Produce a copy of every line in the records that holds the string "windows".
::::::::::
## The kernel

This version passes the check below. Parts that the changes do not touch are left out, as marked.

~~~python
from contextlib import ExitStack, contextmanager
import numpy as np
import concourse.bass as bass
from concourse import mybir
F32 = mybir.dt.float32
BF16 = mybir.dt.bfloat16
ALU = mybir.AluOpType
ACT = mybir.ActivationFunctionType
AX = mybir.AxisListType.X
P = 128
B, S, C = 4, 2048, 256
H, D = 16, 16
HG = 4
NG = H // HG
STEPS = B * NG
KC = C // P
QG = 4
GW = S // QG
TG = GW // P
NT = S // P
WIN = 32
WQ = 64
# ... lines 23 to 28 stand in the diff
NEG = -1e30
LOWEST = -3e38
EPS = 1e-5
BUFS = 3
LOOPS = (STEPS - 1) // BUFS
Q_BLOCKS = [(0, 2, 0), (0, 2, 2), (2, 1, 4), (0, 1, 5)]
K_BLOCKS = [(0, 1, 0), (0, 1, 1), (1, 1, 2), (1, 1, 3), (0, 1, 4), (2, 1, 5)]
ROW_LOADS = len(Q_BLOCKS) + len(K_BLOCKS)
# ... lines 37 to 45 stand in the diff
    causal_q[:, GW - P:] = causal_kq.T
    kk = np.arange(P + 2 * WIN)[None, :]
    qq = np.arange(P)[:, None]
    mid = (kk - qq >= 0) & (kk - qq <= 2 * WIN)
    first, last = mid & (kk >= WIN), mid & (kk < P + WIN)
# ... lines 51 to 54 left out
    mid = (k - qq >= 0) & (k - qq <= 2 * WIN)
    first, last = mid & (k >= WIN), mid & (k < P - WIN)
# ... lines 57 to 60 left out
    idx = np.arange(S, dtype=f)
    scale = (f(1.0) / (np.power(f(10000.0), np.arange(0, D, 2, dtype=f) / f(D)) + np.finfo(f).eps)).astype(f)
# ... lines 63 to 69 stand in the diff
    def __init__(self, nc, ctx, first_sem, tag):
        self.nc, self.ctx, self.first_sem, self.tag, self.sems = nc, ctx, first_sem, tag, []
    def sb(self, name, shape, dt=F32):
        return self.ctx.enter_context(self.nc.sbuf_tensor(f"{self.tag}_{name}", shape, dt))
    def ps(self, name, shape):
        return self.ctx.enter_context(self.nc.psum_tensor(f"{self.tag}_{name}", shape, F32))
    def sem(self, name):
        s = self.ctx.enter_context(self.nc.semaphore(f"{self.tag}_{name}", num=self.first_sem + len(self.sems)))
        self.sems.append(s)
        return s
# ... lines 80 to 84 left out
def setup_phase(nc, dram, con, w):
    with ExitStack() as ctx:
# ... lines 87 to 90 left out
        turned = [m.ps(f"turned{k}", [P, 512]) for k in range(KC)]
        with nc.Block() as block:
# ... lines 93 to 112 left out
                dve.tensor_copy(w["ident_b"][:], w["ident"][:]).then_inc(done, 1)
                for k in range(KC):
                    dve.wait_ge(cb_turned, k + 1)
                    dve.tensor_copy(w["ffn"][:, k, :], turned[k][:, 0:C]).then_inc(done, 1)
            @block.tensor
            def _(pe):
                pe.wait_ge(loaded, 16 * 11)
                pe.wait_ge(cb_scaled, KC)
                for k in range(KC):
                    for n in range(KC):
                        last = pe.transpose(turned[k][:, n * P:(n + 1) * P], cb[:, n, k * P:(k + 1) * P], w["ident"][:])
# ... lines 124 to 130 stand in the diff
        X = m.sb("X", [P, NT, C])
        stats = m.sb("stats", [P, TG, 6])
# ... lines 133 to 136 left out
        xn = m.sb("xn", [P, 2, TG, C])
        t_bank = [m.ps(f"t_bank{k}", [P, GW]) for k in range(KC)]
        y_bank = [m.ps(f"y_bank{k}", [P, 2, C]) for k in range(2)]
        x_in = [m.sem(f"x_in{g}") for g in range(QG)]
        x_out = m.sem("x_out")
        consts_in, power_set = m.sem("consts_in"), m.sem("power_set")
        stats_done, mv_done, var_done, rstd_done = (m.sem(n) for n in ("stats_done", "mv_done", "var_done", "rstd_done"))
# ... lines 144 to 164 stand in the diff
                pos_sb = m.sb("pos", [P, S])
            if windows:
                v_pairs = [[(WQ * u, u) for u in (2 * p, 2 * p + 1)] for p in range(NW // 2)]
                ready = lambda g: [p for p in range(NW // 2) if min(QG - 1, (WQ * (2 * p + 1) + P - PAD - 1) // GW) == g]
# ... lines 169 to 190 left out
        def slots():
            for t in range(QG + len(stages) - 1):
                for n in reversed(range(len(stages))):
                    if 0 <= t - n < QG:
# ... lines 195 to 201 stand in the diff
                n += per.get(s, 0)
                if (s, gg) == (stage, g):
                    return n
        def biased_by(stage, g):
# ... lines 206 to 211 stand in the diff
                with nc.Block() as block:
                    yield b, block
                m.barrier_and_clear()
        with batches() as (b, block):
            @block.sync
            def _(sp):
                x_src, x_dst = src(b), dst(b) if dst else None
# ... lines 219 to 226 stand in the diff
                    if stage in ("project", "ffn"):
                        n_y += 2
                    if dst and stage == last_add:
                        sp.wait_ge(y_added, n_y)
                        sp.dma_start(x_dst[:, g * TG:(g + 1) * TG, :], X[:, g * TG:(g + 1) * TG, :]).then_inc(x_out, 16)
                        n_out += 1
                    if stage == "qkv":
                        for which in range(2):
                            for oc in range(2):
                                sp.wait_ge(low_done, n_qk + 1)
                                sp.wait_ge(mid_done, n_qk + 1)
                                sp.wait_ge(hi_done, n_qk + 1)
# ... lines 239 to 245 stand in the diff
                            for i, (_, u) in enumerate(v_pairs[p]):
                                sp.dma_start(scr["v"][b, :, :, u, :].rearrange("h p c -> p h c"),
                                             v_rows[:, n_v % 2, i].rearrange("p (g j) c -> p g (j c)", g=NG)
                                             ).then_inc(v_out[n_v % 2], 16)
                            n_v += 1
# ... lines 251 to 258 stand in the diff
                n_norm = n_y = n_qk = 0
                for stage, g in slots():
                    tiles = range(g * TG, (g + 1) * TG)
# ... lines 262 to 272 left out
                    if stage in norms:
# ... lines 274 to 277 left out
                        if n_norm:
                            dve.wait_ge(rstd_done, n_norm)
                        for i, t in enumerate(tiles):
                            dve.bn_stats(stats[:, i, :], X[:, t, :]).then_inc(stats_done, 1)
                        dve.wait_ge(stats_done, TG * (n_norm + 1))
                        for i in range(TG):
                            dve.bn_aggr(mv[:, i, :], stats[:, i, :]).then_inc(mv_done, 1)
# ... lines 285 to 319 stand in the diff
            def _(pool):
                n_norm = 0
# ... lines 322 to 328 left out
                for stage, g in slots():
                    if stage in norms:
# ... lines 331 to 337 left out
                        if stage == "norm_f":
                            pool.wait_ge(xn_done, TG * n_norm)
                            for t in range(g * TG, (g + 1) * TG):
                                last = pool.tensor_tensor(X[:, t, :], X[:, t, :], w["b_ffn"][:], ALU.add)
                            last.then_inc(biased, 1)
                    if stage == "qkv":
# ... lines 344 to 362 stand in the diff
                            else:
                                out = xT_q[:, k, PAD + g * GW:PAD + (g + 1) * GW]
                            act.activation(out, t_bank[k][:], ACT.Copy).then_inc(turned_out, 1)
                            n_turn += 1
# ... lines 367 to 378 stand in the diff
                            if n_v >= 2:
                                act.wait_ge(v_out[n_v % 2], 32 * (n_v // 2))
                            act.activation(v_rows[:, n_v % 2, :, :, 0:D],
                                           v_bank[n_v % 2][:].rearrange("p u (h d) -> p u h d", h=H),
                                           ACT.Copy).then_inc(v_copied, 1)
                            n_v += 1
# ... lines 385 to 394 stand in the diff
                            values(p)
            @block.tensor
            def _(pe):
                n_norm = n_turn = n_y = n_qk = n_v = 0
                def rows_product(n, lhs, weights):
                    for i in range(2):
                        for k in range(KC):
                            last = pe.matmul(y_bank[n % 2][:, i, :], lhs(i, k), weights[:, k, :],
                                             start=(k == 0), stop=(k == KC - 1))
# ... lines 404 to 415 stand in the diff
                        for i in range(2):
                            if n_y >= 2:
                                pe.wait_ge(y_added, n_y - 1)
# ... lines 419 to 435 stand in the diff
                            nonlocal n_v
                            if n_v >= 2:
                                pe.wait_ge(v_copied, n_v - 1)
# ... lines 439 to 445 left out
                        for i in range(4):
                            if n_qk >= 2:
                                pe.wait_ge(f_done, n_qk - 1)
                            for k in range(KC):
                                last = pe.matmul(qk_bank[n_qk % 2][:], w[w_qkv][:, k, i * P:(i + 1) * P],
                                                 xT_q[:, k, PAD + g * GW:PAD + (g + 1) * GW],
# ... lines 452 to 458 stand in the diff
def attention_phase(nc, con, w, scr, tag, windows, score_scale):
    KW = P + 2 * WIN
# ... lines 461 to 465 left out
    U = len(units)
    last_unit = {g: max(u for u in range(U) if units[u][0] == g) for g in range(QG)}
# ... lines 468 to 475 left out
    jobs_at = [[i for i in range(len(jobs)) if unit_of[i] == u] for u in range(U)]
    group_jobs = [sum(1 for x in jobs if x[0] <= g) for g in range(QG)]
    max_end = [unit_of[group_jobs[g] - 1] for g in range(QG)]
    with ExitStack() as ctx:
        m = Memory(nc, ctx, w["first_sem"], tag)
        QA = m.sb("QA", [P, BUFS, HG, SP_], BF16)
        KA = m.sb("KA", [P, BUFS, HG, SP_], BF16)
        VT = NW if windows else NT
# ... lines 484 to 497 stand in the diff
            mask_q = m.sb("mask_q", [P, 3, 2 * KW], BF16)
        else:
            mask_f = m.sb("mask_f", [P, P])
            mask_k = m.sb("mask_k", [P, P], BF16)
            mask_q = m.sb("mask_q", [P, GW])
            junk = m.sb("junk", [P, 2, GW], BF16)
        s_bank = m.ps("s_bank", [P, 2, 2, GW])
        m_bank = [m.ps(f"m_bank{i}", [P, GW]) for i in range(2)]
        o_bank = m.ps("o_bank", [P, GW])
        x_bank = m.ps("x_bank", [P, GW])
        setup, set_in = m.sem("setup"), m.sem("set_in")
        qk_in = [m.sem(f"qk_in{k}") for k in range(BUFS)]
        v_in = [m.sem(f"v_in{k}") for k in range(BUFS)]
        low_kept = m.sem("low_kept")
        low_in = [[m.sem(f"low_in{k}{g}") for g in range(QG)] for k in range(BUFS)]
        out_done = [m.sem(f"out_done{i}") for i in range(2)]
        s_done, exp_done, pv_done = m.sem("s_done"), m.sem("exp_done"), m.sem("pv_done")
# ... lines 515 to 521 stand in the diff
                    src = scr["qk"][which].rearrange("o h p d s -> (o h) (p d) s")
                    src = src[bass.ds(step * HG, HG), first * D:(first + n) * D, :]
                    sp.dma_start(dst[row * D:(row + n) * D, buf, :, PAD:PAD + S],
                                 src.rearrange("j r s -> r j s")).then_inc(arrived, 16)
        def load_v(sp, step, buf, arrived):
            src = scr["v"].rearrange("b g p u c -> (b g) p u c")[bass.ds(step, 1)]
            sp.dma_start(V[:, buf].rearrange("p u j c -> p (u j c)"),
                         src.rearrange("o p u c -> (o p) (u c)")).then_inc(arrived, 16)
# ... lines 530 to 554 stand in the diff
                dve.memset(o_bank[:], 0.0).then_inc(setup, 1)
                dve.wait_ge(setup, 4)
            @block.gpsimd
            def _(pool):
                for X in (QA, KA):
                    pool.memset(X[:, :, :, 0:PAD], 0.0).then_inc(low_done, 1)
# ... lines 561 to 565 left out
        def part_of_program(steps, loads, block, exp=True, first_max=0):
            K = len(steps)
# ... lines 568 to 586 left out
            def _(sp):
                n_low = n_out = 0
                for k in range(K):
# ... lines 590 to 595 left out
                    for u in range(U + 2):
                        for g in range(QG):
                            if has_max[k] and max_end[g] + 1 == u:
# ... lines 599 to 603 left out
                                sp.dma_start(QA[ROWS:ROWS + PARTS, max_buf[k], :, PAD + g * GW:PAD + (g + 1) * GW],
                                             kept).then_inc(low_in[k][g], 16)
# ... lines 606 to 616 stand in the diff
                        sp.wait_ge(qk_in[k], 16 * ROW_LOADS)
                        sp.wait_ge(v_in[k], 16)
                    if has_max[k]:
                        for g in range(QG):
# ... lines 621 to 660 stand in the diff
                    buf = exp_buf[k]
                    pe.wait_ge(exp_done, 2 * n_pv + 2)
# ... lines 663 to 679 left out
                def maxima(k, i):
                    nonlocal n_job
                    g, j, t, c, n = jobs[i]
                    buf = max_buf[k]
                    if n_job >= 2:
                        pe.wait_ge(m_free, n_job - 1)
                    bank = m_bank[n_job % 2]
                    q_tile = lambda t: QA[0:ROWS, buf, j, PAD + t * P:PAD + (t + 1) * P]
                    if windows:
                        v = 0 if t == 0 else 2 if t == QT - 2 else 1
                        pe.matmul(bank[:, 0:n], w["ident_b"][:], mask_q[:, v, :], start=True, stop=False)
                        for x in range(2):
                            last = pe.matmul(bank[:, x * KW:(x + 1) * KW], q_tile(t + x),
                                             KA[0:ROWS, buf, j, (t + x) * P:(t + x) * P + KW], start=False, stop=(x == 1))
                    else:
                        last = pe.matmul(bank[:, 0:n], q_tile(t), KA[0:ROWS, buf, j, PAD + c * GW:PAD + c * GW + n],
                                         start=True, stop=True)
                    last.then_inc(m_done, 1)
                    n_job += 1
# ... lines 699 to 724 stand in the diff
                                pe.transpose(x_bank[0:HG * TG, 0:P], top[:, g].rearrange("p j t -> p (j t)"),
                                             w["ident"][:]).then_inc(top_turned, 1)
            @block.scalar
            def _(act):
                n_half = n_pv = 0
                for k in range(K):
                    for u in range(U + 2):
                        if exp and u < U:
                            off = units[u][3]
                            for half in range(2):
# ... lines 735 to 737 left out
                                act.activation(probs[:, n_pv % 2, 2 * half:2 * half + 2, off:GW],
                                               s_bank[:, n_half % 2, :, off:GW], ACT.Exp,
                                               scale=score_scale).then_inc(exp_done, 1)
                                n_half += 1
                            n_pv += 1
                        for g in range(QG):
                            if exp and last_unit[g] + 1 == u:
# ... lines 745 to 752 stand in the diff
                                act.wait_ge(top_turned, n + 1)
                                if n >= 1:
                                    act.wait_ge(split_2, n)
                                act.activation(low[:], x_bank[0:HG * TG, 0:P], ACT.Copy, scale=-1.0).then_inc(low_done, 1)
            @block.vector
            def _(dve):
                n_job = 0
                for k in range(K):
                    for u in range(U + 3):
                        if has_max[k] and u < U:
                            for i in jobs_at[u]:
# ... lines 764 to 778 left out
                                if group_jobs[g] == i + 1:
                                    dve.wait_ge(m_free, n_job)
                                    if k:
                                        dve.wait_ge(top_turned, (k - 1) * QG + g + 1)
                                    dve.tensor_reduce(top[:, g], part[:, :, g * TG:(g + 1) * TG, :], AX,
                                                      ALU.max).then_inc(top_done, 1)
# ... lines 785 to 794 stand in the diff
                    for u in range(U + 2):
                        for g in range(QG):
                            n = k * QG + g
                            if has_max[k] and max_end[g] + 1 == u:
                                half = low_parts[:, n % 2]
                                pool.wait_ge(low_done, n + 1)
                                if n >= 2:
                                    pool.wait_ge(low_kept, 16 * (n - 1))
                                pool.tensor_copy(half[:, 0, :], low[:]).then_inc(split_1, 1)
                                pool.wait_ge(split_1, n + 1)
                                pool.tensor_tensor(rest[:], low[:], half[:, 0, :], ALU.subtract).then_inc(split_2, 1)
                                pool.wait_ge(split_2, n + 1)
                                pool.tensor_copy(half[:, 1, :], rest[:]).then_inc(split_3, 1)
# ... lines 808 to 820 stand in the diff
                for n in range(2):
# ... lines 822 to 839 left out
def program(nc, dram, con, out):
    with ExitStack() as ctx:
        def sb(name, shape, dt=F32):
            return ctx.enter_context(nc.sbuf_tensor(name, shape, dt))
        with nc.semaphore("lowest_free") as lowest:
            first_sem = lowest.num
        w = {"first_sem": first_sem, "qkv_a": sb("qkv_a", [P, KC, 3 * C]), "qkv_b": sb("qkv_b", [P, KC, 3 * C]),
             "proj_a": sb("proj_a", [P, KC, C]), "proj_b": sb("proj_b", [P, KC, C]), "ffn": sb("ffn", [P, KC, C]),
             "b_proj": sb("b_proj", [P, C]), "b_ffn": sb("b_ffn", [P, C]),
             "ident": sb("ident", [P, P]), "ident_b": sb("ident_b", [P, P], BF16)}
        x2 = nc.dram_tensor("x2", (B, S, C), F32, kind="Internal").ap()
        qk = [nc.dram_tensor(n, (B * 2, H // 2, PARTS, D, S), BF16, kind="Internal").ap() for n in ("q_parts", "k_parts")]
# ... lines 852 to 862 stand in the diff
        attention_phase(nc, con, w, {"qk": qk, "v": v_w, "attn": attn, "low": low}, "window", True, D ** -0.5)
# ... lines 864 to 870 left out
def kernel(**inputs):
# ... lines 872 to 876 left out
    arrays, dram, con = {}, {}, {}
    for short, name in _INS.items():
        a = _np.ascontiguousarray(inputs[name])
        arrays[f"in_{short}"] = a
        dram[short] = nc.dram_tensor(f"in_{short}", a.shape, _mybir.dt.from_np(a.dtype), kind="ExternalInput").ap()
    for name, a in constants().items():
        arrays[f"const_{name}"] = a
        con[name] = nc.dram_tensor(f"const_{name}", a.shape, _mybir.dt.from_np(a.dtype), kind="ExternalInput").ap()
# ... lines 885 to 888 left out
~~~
::::::::::
Response to this exercise
            if windows:
def attention_phase(nc, con, w, scr, tag, windows, score_scale):
        VT = NW if windows else NT
                    if windows:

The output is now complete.